2 minute read
Het tweede leven van Kneppelhout
Lambert Kneppelhout is een gepensioneerde postbode. Zijn vrouw heeft hem verlaten voor een ander. Langzaam pakt de inmiddels zeventiger de draad weer op en zoekt hij zijn weg in de herfst van het leven.
testament
Advertisement
Lambert Kneppelhout zit op het zoldertje boven zijn appartementje naast een doos vol fotoalbums. Na het etentje met zijn meiden blijft de laatste zin van zijn oudste dochter Brigitte in zijn hoofd nadreunen:
“Waarom heb je dan jarenlang gedaan alsof we niet bestonden?” Het afscheid was pijnlijk. Uitgerekend na een avond waarop hij dacht dat de band met zijn kinderen was hersteld en verstevigd.
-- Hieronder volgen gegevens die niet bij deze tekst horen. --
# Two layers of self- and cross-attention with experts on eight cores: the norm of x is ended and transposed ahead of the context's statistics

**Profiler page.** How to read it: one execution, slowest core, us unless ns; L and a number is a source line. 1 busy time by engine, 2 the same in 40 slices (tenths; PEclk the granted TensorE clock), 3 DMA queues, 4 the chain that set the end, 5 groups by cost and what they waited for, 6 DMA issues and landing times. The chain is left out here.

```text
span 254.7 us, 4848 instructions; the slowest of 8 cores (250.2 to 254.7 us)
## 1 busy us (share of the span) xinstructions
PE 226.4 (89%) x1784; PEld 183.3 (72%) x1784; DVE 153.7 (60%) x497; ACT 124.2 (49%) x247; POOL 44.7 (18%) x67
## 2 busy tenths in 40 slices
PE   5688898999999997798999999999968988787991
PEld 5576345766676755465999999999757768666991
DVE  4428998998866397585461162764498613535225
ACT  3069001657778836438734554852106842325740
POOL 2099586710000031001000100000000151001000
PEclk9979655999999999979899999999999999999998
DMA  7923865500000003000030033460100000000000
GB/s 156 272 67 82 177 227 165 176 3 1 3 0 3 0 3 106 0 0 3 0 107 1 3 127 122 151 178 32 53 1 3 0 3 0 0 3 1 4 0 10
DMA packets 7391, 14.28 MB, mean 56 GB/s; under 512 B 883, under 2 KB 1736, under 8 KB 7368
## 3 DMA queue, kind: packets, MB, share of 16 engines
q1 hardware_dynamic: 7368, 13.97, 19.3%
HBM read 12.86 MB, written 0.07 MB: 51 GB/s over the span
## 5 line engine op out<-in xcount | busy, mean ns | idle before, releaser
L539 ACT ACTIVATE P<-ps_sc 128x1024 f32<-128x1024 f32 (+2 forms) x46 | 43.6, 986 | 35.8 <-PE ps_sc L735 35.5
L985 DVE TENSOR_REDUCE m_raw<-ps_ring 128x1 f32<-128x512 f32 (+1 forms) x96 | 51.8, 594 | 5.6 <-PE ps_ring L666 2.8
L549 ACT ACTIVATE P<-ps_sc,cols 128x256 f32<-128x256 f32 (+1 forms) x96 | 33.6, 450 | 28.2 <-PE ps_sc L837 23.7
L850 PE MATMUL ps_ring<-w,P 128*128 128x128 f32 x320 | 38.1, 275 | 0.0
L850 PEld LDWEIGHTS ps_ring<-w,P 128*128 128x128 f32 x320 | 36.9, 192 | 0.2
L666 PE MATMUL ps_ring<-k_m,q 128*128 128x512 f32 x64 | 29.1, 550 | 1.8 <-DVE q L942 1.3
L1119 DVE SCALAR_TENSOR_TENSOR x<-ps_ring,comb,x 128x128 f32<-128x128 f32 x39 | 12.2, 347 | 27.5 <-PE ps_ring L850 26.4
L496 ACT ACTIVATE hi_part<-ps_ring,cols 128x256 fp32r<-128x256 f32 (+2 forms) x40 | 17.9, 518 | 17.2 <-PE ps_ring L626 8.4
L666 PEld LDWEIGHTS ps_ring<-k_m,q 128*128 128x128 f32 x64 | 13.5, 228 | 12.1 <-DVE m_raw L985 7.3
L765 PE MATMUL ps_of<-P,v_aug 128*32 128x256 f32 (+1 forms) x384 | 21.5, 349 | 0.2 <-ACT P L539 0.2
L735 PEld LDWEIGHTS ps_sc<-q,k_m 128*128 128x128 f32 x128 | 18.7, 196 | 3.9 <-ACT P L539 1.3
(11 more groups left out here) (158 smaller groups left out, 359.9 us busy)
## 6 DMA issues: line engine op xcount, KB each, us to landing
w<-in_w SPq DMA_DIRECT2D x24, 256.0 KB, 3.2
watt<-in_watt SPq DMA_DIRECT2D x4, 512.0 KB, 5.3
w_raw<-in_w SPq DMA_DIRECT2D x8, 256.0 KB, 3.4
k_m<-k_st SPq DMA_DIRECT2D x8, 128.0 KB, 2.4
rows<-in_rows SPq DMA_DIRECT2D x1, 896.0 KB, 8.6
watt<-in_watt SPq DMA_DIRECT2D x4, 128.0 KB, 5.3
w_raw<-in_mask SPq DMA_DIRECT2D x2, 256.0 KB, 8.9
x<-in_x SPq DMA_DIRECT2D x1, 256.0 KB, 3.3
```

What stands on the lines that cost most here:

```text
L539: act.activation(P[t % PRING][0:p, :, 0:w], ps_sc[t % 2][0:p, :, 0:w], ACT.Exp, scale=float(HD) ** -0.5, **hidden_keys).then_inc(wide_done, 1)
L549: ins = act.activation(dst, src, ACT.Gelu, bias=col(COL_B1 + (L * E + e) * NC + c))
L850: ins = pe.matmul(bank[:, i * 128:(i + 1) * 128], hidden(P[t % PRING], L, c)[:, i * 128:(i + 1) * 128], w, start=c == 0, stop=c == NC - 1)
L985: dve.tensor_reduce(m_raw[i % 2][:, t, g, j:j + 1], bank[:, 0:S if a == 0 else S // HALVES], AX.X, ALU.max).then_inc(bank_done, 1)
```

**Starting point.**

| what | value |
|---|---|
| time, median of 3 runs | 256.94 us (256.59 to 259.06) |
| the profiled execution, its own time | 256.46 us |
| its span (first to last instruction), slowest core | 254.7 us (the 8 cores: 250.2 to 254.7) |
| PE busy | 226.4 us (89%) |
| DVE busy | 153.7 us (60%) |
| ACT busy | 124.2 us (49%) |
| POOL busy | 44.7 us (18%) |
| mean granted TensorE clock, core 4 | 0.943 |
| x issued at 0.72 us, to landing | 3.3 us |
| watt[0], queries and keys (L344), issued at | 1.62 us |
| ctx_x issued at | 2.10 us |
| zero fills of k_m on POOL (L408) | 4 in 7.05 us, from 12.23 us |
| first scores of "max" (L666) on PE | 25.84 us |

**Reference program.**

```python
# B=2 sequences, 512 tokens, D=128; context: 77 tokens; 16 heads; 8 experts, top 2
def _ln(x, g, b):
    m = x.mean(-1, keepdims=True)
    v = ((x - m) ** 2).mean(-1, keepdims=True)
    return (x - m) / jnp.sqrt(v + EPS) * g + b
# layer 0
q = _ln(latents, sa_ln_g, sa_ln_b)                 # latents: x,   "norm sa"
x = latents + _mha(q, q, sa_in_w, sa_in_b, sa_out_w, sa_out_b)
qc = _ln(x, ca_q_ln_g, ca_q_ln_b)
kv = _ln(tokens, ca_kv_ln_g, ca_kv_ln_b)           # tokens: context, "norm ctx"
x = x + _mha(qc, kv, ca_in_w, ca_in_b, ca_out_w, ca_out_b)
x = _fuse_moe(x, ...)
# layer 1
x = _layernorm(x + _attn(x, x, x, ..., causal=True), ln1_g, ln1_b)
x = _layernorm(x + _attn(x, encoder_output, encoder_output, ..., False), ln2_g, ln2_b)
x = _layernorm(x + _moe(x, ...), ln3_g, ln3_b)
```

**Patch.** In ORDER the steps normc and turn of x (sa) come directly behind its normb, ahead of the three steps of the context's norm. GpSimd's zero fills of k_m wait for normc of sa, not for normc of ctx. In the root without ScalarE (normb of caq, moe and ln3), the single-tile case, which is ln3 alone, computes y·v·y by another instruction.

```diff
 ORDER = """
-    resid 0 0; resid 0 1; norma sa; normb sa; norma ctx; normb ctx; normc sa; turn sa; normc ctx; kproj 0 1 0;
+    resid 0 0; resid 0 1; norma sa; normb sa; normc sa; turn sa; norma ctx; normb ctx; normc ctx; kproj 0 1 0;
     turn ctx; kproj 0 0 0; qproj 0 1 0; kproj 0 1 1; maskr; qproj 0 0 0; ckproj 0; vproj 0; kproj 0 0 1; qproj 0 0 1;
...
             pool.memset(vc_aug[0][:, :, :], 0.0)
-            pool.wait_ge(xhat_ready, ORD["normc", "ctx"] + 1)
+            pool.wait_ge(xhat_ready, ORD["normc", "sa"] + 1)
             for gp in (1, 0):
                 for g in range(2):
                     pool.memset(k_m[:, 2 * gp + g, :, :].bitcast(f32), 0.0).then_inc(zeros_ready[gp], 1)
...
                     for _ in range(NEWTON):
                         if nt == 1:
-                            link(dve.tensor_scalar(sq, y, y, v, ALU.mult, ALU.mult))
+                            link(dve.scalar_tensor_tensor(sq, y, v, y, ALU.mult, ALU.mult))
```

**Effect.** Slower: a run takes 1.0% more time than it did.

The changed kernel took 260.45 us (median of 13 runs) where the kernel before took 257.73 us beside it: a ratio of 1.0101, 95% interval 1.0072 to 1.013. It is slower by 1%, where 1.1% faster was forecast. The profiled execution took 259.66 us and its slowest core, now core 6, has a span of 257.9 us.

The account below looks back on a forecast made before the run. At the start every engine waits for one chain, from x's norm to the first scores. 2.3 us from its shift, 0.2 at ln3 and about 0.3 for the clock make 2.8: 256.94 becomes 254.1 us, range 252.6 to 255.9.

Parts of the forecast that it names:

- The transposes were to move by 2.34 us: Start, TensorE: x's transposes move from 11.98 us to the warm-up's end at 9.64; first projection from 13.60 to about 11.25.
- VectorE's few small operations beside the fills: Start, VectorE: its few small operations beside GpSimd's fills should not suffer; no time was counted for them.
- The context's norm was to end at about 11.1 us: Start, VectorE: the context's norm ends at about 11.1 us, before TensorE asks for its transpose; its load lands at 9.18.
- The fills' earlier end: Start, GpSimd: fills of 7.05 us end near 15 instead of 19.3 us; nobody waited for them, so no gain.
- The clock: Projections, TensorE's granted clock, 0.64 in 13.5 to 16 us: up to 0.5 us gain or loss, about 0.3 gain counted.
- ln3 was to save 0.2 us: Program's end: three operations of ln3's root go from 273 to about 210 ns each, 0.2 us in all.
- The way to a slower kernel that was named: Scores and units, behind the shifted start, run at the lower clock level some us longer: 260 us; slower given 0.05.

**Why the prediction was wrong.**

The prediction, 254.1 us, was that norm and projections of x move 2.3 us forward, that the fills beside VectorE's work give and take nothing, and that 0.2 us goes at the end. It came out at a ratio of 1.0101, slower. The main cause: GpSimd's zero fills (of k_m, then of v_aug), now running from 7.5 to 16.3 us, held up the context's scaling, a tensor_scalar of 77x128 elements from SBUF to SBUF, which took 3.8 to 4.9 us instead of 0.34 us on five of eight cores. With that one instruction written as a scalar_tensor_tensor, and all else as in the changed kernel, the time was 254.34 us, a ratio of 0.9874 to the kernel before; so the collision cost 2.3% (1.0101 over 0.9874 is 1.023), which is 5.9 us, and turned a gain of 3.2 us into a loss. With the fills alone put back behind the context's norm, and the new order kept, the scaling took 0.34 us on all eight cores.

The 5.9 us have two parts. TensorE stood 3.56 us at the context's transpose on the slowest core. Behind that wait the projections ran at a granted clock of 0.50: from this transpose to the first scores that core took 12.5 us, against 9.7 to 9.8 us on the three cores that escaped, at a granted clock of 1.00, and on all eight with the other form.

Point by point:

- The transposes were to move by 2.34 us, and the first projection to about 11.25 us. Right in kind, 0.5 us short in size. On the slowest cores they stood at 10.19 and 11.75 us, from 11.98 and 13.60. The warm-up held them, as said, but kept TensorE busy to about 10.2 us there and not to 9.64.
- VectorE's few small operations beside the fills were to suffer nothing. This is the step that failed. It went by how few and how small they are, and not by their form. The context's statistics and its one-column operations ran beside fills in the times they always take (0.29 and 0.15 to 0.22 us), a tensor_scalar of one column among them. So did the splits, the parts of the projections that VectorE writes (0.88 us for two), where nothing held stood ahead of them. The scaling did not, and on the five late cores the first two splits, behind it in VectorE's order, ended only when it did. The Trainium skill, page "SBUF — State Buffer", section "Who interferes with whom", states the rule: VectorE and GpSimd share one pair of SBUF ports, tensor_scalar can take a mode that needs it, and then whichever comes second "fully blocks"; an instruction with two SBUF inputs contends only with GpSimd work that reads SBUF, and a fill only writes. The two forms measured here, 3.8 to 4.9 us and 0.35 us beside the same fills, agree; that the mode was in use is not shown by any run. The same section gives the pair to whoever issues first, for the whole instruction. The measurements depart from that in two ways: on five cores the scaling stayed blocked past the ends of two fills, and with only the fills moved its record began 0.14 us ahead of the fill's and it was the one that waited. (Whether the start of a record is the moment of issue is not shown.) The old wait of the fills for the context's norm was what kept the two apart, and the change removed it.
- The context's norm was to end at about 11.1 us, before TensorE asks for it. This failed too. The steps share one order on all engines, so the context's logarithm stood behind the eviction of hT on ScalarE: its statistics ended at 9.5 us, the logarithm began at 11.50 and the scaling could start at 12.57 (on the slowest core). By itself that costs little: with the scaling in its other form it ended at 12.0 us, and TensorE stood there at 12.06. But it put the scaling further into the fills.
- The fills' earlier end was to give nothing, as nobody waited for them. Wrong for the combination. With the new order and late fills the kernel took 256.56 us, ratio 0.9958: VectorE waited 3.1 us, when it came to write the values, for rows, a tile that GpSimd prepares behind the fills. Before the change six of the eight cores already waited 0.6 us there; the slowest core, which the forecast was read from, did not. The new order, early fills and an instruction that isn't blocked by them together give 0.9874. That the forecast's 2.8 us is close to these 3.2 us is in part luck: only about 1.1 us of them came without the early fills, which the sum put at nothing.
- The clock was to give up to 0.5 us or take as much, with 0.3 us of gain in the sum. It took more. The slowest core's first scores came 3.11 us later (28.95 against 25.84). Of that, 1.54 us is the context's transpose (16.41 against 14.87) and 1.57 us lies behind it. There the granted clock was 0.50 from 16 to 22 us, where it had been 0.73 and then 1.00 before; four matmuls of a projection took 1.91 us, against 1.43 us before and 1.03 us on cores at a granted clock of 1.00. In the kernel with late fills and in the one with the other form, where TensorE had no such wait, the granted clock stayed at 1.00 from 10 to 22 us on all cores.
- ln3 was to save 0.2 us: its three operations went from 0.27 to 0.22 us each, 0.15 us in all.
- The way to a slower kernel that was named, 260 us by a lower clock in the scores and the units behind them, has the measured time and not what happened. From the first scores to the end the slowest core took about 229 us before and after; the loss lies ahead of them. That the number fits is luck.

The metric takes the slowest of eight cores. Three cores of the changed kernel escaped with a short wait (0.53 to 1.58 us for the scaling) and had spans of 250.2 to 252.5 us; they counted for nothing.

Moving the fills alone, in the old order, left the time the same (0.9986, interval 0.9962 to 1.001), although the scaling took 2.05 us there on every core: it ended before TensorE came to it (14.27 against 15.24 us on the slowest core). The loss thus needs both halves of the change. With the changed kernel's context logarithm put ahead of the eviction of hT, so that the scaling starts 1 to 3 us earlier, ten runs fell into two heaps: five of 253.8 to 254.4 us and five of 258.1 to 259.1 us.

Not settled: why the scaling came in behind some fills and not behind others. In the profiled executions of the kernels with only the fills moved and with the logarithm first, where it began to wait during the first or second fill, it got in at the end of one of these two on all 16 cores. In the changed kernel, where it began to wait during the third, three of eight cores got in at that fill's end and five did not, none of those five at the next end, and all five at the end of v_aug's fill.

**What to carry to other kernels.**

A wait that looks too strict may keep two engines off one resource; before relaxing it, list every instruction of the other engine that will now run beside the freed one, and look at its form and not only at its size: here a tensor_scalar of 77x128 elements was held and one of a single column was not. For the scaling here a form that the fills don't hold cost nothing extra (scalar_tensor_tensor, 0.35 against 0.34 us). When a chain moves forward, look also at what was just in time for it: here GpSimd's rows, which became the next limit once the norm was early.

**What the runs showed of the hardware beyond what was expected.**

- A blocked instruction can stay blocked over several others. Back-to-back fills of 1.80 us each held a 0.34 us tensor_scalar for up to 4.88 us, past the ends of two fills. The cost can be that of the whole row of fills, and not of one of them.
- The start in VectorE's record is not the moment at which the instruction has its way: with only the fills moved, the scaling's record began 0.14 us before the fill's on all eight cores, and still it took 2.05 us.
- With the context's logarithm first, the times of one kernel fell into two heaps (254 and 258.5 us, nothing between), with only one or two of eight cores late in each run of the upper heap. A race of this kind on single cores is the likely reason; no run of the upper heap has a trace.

Hij had niet geweten wat hij moest antwoorden na die opmerking. Bedremmeld als een kind dat door zijn moeder is betrapt op een leugen. De rollen zijn omgekeerd, bedenkt Lambert. Zeventig jaar oud en de les gelezen door zijn dochter.
Na het doorbladeren van een album zucht hij diep. Hij kijkt naar een leven waar hij geen deel van uitmaakte. Lachende kinderen, stralende moeder, afwezige vader. Ongewild moet hij denken aan dat liedje uit zijn jeugd, Testament, gezongen door Boudewijn de Groot. Hij kent de tekst van Lennaert Nijgh nog uit zijn hoofd: ‘Voor mijn ouders is het album met de plaatjes, die zo vals getuigen van een blijde jeugd. Maar ze tonen niet de zouteloze praatjes die een kind opvoeden in eer en deugd.’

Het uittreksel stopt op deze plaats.